Setelah berlatih berbagai gerak Cingkrik, para pesilat S3 kemudian duduk bersimpuh bersila membentuk setengah lingkaran dan menyimak berbagai pendapat dan masukan. Silat Cingkrik itu mengutamakan kecepatan, gerakan refleks dalam menghadapi lawan. Karena itu berlatih terus menjadi kunci agar gerak cepat cingkrik itu tidak berkurang, ujar Bang Een Supandi.

Sementara Bang Manap sebagai Pembina Cingkrik menekankan pentingnya generasi muda untuk melestarikan dan mengembangkan silat yang di Betawi biasa juga disebut sebagai Maen Pukulan. Sekarang ini, katanya, tantangan pesilat bukan semata maen otot tapi yang lebih penting adalah adu otak alias maen pikiran.
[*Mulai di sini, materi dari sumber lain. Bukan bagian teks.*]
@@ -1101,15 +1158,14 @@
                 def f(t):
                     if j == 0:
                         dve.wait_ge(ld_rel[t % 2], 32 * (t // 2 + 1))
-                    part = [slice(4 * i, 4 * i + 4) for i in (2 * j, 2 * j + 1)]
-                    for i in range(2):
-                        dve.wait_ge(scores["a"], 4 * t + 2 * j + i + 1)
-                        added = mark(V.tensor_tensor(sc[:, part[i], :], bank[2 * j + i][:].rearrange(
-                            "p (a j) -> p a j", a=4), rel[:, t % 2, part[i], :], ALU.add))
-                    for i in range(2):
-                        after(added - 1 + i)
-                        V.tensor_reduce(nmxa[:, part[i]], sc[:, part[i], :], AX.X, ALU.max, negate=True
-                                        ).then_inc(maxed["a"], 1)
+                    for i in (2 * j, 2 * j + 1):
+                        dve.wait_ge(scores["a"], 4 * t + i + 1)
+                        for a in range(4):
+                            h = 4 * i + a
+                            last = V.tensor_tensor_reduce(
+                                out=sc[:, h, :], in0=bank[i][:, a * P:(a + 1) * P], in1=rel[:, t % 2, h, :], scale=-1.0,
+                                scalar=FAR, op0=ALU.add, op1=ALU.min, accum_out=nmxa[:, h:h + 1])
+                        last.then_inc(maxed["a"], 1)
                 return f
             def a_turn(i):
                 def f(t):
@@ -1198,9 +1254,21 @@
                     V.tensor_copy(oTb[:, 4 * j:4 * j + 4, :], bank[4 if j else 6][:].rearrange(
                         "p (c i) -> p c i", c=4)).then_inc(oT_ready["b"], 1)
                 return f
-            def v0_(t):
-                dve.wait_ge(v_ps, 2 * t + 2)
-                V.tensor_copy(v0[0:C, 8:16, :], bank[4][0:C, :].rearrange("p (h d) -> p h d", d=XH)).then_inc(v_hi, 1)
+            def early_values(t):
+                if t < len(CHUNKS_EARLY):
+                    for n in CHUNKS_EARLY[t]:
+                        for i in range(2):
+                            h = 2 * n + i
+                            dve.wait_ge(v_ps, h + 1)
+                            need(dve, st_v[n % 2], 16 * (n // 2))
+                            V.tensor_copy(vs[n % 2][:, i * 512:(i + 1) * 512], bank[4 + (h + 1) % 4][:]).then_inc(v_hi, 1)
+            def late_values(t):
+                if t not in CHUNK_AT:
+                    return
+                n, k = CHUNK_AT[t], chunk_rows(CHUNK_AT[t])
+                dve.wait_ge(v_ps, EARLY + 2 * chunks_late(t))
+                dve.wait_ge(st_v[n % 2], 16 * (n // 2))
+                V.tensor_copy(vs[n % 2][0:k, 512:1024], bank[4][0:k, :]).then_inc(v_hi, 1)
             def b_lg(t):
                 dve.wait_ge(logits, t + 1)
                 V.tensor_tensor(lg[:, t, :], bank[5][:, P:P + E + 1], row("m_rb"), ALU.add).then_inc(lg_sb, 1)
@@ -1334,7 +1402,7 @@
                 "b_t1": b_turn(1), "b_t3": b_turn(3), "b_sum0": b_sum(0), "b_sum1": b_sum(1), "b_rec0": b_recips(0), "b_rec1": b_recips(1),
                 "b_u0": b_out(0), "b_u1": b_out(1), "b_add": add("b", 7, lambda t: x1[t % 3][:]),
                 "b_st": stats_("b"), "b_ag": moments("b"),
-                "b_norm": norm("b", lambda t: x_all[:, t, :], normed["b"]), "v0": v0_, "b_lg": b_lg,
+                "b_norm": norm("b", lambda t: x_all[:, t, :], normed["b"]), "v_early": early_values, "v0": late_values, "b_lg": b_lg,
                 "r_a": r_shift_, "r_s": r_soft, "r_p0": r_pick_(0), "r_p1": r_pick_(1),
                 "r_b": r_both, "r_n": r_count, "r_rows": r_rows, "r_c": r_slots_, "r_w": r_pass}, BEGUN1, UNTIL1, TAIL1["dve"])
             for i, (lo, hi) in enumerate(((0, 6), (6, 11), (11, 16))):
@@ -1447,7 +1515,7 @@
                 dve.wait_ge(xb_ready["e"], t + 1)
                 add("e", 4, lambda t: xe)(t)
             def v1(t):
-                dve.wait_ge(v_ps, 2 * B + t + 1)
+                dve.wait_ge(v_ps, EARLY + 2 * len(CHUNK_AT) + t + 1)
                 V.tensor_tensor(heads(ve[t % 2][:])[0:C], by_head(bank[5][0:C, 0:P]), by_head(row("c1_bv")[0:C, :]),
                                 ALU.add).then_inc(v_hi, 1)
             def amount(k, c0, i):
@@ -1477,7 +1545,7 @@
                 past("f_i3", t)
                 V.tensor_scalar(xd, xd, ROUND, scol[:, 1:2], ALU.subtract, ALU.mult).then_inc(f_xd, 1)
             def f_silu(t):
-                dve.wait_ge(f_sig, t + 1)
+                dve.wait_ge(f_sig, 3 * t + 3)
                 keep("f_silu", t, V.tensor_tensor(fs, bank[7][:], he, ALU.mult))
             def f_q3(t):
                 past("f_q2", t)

Ketua Umum Asosiasi Pencak Silat Tradisi Betawi Indonesia (ASTRABI) Yusron Sjarief yang baru saja dilantik menambahkan sekarang ini silat sudah mendunia. Banyak orang dari luar negeri yang mempelajari silat. Ini merupakan satu hal yang menggembirakan tapi juga harus diwaspadai.
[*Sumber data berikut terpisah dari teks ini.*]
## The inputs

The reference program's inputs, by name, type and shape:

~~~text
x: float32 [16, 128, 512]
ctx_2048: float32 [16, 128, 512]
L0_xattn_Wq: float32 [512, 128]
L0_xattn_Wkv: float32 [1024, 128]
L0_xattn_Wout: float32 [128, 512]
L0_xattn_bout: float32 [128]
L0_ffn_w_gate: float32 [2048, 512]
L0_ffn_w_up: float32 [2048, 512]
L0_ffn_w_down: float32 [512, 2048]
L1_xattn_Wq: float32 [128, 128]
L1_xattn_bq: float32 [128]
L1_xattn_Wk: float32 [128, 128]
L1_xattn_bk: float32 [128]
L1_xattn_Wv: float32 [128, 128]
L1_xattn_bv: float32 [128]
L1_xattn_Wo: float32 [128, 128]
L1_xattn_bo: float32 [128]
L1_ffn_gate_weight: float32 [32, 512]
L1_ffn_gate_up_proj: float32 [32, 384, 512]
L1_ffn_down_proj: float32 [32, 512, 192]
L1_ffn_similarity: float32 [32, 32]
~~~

Jangan sampai nanti kita belajar silat dari orang di luar negeri. Ini harus kita pagari, agar pencak silat di Indonesia tetap menjadi pusat silat dunia, kata Bang Yusron.

Untuk itu para pesilat dan berbagai perguruan silat yang ada harus berbenah diri, termasuk Astrabi yang menjadi salah satu payung tempat bernaung sejumlah perguruan silat tradisi Betawi.

Kita di Astrabi harus jadi organisasi modern yang berjalan atas dasar sistem, bukan berjalan karena ketokohan pelakunya. Kalau sistemnya berjalan, siapa pun yang menjadi pemimpinnya, organisasi Astrabi akan terus berjalan, tambahnya.

Kepada para hadirin yang hadir dalam pertemuan itu Yusron Sjarief menekankan pentingnya pesilat dan perguruan silat yang mandiri secara ekonomi. Cita-cita bersama kita para pesilat adalah mandiri secara ekonomi, karena dengan mandiri kita tidak akan terbeli, begitu kata Bang Yusron.

Acara kumpul santai sambil bertukar pikiran seperti yang diprakarsai oleh Bang Syakur Usman dari Forum Jurnalis Betawi (FJB) semacam ini akan lebih digiatkan dengan mengumpulkan lebih banyak perguruan silat, untuk membentuk kolaborasi Betawi yang lebih baik lagi.